Wednesday, April 21, 2010
Myself: Shed
Im becoming more and more aware, day by day, it seems. But I dusted these past years of development, mindlessly and foolishly. I've adapted to things only to push them away. There is no way that the amount of THC put through my body has helped anything that mattered in my life. I hate it. I hate my actions. I've fucked up everything, always. Kept thinking I was figuring it out. Ba ha. FUCK! And now all this love. And all those times I thought it was. They were never worth my time, but your something else. I'm just lost now. I blame myself on that, and I dont blame you for ending this so soon. You deserve someone amazing.. And I want to be that person, but I know I cant be at this point, I've already messed it up, haven't I? Things have never felt so right though, and nobody has ever told me things like you do, and want to do all these things, that Im afraid will stand still from now on.. I just hope your happy without me.
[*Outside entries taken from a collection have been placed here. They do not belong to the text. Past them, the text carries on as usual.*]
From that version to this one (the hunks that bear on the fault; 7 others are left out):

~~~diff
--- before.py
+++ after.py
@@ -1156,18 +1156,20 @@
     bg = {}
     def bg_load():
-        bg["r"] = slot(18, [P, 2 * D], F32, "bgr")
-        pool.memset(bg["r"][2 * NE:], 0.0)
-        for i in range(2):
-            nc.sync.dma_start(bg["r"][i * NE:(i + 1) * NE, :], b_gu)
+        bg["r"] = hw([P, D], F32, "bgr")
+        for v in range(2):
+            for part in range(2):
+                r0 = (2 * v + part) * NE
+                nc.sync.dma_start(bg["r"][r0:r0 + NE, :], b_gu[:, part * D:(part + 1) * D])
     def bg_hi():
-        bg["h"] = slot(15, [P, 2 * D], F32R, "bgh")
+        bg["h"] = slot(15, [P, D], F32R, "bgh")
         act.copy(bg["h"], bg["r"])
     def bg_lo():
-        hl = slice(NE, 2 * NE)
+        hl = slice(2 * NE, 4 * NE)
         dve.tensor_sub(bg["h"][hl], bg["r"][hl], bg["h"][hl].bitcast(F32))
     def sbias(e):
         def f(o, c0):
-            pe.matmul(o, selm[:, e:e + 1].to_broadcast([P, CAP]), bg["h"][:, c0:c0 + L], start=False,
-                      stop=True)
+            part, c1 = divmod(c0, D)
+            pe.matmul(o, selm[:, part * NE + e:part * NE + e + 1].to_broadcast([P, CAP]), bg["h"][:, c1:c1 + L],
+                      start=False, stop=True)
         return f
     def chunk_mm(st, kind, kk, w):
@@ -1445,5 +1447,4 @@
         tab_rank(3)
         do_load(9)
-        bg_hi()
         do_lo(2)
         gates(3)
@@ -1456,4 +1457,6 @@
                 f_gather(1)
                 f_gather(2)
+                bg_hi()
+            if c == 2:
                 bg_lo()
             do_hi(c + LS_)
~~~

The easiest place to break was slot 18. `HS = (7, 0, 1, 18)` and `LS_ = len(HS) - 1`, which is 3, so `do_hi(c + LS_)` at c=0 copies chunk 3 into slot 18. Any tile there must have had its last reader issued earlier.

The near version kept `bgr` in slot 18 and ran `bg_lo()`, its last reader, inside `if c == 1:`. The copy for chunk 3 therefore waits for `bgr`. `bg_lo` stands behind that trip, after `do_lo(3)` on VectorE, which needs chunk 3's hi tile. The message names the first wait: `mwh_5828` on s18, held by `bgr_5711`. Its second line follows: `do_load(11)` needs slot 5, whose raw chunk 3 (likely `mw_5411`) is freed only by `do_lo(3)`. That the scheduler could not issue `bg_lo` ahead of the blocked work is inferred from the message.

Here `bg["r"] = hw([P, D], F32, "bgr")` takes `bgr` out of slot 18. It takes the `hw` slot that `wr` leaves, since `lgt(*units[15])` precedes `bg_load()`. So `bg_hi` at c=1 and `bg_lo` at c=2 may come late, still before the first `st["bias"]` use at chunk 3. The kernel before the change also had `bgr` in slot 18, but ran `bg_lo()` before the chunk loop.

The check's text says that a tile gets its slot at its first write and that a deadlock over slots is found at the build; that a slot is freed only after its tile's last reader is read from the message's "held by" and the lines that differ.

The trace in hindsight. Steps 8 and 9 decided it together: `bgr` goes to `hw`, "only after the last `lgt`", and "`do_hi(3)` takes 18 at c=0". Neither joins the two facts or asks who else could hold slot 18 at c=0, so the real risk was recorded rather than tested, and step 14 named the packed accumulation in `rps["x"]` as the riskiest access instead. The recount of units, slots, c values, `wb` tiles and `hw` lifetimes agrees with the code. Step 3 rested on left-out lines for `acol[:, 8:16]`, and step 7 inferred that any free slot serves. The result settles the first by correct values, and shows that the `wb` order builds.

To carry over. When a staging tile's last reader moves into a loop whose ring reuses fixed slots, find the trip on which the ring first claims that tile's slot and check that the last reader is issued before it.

I dont think I'll be able to bare seeing you with someone else now, or hear about your drunk nights. I just wish I knew exactly what I was to you, which is fucking stupid, because here we are, I sit here and wonder why I lost myself in your eyes.. Perhaps I realized what someone could be to me.. Nobody has ever made me cry this much just thinking about them. Im so fucked up. Can I take you one more time? I want to be that person. You dont even know.